Mr John Ellis, Moderator of the General Assembly of the United Reformed Church said:  “We welcome the UK's commitment to aid for Syria, and our Government's initiative in hosting this international pledging conference in London. We want every refugee child in Jordan, Lebanon and Turkey to have the opportunity to attend school - but this aim, as outlined by the United Nations, needs funding. It is our sincere hope that the international community as a whole will substantially increase its commitment to a situation that is worsening as we speak. Increased funding will mean that those currently affected by the hostilities will not have to suffer unnecessarily in the years to come.”

The Rt Revd Dr Angus Morrison, Moderator of the General Assembly of the Church of Scotland, who has recently returned from a visit to Egypt where he met with Syrian refugees, said: “To see close up the human catastrophe which is unfolding in Syria and the surrounding region, is harrowing, distressing and deeply humbling. We have to do more, meeting immediate need within Syria and the wider region whilst redoubling our efforts for a lasting and just peace.”

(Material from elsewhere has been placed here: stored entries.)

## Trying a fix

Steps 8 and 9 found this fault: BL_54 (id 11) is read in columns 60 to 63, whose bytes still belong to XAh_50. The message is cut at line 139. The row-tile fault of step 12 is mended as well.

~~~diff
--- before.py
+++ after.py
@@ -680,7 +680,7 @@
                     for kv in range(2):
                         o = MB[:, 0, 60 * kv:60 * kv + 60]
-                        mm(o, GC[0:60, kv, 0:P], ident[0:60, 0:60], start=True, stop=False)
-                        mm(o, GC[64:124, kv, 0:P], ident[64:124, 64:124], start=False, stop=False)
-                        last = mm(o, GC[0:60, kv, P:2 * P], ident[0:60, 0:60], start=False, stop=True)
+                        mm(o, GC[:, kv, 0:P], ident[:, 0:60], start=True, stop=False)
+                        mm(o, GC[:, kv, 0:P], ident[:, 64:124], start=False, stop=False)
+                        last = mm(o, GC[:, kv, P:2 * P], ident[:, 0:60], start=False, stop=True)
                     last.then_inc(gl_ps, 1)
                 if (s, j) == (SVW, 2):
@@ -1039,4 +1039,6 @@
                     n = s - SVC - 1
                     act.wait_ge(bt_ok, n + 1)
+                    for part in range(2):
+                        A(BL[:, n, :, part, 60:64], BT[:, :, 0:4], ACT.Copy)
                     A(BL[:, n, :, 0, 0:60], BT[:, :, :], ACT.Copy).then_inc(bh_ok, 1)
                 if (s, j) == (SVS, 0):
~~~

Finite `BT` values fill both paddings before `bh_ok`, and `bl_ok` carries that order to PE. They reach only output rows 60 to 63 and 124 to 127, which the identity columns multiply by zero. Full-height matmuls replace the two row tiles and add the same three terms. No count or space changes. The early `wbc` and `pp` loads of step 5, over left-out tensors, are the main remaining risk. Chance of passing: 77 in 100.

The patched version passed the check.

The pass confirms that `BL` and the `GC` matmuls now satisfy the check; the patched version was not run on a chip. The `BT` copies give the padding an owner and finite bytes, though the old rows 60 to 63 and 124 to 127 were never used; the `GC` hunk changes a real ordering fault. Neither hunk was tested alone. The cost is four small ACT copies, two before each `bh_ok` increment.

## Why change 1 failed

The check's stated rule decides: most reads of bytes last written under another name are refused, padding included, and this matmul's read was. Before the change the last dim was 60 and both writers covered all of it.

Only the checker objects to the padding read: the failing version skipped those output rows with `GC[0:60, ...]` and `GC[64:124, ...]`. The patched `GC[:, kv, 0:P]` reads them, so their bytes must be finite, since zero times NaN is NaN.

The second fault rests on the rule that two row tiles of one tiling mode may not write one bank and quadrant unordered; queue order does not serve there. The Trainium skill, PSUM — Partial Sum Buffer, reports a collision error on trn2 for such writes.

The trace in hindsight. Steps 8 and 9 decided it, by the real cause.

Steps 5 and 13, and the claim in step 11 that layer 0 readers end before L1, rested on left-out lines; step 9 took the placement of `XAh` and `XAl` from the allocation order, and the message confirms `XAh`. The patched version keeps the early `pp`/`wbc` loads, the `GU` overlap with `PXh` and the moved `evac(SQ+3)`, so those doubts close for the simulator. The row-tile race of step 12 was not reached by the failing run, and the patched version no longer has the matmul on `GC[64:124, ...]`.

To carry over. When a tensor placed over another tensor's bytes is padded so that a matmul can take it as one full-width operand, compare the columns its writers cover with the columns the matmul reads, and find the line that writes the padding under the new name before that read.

Warning that churches have been targeted even while full of worshippers on a Sunday, the Revd Dr Mary Mikhael, spokesperson for the National Evangelical Synod of Syria and Lebanon, said: “As the Syrian tragedy continues to unfold, the Christian community is deeply concerned about its future. Churches and ancient cathedrals in Damascus, Homs, Aleppo, and other places are being purposely targeted by armed groups, and many have been destroyed.

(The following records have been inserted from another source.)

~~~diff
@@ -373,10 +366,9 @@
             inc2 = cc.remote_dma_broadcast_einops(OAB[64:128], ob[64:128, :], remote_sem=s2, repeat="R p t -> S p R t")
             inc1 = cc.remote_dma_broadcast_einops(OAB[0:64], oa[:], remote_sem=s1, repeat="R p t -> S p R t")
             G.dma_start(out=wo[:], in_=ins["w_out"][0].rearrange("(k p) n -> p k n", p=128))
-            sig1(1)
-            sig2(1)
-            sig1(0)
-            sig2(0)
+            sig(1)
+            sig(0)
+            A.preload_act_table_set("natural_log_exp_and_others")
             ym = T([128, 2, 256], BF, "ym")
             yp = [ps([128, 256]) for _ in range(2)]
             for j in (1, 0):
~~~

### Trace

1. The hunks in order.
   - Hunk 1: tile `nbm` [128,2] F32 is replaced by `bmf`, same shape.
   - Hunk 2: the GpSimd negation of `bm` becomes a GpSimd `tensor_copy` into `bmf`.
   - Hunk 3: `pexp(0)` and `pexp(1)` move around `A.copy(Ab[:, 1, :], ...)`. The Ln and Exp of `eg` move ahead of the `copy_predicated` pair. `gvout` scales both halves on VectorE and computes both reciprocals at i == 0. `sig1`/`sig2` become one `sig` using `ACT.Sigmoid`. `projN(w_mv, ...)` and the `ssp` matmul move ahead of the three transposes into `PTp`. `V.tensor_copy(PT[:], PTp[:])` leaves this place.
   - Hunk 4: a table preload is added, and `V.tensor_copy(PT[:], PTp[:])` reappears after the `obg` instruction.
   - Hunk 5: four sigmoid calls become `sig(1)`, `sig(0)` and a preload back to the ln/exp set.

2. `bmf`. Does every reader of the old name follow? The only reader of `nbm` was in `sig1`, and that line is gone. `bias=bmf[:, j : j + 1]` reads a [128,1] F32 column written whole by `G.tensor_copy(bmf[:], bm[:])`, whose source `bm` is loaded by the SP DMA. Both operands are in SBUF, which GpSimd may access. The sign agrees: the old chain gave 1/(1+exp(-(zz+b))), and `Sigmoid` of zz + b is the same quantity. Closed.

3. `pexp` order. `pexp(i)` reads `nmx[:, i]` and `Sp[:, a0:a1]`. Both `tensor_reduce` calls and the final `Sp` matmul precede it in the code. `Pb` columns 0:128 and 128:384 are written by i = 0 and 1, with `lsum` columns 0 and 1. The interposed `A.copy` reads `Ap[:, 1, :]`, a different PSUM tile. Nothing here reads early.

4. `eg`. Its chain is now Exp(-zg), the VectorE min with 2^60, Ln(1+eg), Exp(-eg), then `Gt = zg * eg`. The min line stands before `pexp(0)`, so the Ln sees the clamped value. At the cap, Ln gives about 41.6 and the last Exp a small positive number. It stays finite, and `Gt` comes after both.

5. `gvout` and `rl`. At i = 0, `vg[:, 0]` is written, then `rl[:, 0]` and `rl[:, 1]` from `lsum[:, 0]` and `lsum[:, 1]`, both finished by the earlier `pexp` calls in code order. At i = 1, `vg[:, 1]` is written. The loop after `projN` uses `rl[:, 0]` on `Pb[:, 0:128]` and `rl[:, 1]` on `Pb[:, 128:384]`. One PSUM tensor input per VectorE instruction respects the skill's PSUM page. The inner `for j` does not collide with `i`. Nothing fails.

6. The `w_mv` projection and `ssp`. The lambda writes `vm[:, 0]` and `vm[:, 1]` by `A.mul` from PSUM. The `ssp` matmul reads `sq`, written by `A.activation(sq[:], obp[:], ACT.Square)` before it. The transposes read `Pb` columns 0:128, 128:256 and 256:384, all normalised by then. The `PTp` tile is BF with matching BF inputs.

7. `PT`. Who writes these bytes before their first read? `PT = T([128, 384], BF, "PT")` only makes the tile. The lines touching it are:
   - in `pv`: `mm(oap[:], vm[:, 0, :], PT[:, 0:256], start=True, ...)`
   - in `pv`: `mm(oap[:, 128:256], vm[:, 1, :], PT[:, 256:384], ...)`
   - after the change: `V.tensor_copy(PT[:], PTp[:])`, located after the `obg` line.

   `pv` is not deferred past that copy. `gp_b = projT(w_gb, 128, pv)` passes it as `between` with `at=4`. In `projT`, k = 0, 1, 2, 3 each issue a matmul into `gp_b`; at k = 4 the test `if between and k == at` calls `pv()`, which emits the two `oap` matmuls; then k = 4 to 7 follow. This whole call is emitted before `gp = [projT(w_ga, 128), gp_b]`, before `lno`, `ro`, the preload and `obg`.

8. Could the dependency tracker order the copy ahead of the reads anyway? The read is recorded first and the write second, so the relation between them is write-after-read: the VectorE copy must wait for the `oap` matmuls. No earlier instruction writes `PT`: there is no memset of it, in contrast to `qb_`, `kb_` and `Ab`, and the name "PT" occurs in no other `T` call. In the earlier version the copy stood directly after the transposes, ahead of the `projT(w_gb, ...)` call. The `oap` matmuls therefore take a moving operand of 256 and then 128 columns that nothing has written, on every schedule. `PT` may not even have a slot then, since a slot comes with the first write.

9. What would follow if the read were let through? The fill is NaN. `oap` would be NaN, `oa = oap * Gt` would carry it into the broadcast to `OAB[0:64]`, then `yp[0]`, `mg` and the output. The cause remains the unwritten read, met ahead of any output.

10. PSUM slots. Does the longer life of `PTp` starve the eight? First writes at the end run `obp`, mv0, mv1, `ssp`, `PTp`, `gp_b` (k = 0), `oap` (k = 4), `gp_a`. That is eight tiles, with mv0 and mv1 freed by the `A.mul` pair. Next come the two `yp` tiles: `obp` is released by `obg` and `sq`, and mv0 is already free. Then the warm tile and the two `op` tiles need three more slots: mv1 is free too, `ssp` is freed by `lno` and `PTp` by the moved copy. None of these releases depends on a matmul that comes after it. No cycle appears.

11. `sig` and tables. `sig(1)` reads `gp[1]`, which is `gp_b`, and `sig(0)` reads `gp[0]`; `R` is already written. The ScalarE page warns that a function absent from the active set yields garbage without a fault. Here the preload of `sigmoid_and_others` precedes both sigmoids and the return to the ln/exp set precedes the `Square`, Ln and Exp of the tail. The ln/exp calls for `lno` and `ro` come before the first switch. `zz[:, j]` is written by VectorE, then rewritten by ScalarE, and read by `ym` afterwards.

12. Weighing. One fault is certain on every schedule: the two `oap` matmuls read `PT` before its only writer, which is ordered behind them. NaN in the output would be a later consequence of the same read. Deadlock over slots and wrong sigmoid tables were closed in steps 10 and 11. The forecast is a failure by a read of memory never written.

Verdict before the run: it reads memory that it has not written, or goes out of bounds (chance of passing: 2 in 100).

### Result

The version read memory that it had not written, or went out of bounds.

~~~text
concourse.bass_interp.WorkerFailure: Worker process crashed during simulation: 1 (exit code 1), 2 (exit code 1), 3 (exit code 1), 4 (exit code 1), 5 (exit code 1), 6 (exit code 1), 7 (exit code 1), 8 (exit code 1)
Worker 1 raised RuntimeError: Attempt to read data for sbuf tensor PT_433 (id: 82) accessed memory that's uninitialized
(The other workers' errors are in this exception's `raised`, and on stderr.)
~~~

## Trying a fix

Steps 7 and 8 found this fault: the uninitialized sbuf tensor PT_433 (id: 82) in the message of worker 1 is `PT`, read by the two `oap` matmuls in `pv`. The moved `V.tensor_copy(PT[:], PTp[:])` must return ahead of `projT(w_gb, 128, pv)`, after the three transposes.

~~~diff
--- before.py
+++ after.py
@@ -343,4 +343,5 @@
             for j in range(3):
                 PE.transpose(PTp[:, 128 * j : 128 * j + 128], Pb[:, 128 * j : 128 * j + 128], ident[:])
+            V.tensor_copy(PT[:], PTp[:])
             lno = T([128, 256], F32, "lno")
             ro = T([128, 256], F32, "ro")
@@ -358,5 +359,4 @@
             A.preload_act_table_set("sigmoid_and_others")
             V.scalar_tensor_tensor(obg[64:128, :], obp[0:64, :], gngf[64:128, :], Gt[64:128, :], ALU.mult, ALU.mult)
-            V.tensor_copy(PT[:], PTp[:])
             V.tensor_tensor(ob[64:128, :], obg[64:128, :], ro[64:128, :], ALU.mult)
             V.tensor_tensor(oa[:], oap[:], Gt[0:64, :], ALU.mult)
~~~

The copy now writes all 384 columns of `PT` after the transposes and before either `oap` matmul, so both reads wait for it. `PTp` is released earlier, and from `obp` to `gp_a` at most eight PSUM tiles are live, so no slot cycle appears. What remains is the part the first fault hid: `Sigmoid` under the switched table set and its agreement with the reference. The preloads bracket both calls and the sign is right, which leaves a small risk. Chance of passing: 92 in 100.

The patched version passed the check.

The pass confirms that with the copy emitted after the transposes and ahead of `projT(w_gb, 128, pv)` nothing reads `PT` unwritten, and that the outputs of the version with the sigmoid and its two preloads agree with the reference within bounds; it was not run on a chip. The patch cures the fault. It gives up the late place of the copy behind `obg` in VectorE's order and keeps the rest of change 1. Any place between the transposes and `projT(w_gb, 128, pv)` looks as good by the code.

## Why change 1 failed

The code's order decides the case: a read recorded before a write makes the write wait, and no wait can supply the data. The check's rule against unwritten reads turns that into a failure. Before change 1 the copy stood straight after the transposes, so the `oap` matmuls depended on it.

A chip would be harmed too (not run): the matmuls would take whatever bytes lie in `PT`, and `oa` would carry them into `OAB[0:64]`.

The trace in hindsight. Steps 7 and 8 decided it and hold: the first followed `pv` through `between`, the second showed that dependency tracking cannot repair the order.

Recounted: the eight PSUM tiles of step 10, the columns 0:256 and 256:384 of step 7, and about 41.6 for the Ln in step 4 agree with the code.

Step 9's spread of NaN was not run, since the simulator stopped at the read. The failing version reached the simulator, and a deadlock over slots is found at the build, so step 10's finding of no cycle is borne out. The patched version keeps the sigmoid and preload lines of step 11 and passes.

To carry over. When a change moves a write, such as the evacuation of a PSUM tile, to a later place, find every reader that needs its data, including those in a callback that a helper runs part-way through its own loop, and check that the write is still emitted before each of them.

"Will Syria, once considered the cradle of Christianity, become empty of the nation’s Christian community? This is our deep fear. Over 1.2 million Syrians have fled into nearby Lebanon and continue to endure unimaginable hardship. The Christian communities of Syria and Lebanon appeal for peace, justice and relief for the millions displaced and refugees.”

The Revd Jenni Entrican, President of the Baptist Union of Great Britain, said: “2000 years ago not so far from Jordan and Syria, Mary, Joseph and Jesus were displaced. They were forced to rely on the good will of those they did not know and their needs were met by the generosity of strangers. The biblical story of Jesus’ birth reminds us that behind the huge figures for displacement are stories of real people who through no fault of their own find themselves innocent victims of war.”

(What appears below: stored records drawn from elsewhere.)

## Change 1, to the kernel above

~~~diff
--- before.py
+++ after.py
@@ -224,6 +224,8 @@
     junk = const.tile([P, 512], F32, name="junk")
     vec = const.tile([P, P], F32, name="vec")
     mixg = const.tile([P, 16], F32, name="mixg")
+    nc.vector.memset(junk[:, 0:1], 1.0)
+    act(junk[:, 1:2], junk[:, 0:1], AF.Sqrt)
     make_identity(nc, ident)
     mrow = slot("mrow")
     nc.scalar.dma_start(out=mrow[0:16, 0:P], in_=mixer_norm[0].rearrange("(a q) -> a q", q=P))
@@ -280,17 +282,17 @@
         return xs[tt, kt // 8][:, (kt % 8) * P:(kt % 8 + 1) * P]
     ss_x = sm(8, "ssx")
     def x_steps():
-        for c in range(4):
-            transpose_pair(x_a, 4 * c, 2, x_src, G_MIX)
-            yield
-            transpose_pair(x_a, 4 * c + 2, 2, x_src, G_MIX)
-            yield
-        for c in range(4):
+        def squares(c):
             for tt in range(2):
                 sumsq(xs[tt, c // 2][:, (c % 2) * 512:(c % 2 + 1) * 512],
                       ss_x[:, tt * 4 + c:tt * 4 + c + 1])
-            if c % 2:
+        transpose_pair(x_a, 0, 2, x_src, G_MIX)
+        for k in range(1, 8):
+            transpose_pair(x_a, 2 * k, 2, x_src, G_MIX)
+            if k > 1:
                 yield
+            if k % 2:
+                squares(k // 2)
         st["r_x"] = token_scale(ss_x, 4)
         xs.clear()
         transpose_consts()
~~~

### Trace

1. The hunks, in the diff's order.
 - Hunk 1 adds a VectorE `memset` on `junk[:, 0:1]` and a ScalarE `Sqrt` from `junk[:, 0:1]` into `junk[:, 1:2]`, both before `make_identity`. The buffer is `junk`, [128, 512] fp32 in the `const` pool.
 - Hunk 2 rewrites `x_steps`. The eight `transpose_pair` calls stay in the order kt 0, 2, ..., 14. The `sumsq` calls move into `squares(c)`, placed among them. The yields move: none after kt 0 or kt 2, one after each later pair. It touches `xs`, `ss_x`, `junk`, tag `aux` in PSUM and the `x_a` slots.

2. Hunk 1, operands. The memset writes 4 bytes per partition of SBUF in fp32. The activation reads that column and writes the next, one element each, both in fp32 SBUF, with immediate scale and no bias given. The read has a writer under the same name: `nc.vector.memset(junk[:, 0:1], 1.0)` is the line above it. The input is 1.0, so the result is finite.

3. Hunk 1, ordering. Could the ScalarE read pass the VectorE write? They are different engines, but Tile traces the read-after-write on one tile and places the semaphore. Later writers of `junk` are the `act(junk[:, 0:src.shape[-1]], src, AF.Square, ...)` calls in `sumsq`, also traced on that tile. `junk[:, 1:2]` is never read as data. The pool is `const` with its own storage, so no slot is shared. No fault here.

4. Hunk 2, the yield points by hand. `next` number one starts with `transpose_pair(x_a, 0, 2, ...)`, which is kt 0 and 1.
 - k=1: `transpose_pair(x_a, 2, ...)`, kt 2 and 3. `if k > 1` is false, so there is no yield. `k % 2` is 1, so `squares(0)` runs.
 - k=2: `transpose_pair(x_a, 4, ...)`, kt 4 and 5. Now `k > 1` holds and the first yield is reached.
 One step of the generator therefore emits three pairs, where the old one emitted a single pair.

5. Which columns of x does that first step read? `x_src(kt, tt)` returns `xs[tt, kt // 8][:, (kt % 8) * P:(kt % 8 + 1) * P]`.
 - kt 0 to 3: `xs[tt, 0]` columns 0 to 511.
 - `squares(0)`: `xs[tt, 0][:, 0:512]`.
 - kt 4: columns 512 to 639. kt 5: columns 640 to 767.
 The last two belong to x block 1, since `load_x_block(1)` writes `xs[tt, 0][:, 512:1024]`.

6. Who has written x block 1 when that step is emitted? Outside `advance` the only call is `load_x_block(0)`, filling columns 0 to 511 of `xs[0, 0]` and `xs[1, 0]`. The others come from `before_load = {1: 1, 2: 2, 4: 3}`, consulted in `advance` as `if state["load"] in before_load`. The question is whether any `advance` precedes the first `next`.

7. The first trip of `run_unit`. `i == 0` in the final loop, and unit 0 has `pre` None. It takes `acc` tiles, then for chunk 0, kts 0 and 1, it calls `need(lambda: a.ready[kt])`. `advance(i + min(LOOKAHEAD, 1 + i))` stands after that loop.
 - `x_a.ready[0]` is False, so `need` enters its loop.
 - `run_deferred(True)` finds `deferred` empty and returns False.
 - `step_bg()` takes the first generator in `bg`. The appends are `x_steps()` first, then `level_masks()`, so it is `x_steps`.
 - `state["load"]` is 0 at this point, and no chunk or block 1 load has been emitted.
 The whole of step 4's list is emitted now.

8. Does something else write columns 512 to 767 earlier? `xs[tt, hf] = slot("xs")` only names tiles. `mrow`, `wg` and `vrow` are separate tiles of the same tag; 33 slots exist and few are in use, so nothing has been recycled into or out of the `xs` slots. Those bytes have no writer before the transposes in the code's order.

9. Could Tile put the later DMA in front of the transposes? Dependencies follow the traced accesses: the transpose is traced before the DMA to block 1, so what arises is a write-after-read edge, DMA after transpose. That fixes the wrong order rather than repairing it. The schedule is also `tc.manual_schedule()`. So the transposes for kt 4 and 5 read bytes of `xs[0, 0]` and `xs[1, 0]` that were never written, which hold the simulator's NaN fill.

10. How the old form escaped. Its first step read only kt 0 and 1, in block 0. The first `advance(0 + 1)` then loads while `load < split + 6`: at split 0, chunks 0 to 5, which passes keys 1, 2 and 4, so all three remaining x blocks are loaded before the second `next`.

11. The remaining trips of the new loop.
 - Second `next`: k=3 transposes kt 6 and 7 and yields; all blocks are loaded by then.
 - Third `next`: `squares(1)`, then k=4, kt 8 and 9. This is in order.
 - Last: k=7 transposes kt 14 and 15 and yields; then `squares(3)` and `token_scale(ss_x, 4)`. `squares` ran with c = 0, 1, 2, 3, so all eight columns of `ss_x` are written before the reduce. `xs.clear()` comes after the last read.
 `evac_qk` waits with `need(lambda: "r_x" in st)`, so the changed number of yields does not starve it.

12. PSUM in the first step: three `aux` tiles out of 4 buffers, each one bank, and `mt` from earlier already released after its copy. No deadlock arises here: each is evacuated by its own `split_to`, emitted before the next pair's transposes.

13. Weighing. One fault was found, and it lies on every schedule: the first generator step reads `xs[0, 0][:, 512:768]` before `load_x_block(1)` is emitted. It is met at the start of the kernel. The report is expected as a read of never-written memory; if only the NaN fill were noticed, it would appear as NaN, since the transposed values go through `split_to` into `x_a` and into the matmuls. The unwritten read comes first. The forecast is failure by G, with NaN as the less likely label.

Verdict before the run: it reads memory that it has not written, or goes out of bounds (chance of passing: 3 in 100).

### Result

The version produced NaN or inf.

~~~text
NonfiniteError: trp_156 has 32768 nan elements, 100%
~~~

The Revd Steve Wild, President of the Methodist Conference, added: “The bombing and shelling of civilian areas by the Syrian Government and other groups has caused immense death and suffering. The disregard for civilian life has been shocking; it is callous and totally unacceptable even in war.” 

In the light of the recent deaths from hunger in the Syrian town of Madaya, Mr Wild continued: “It is a fundamental principle under international humanitarian law that those fighting a conflict must not restrict the delivery of aid to victims. The parties to the conflict who are meeting in Geneva must tackle this issue. They have a responsibility to ensure that life-saving aid gets to all in need.” 

This challenge to governments follows on from a combined statement on Syria issued in December 2015, in which the same four Churches challenged the divisive rhetoric that sets communities apart and committed themselves to prayer for those suffering conflict and for those tasked with negotiating solutions and bringing security.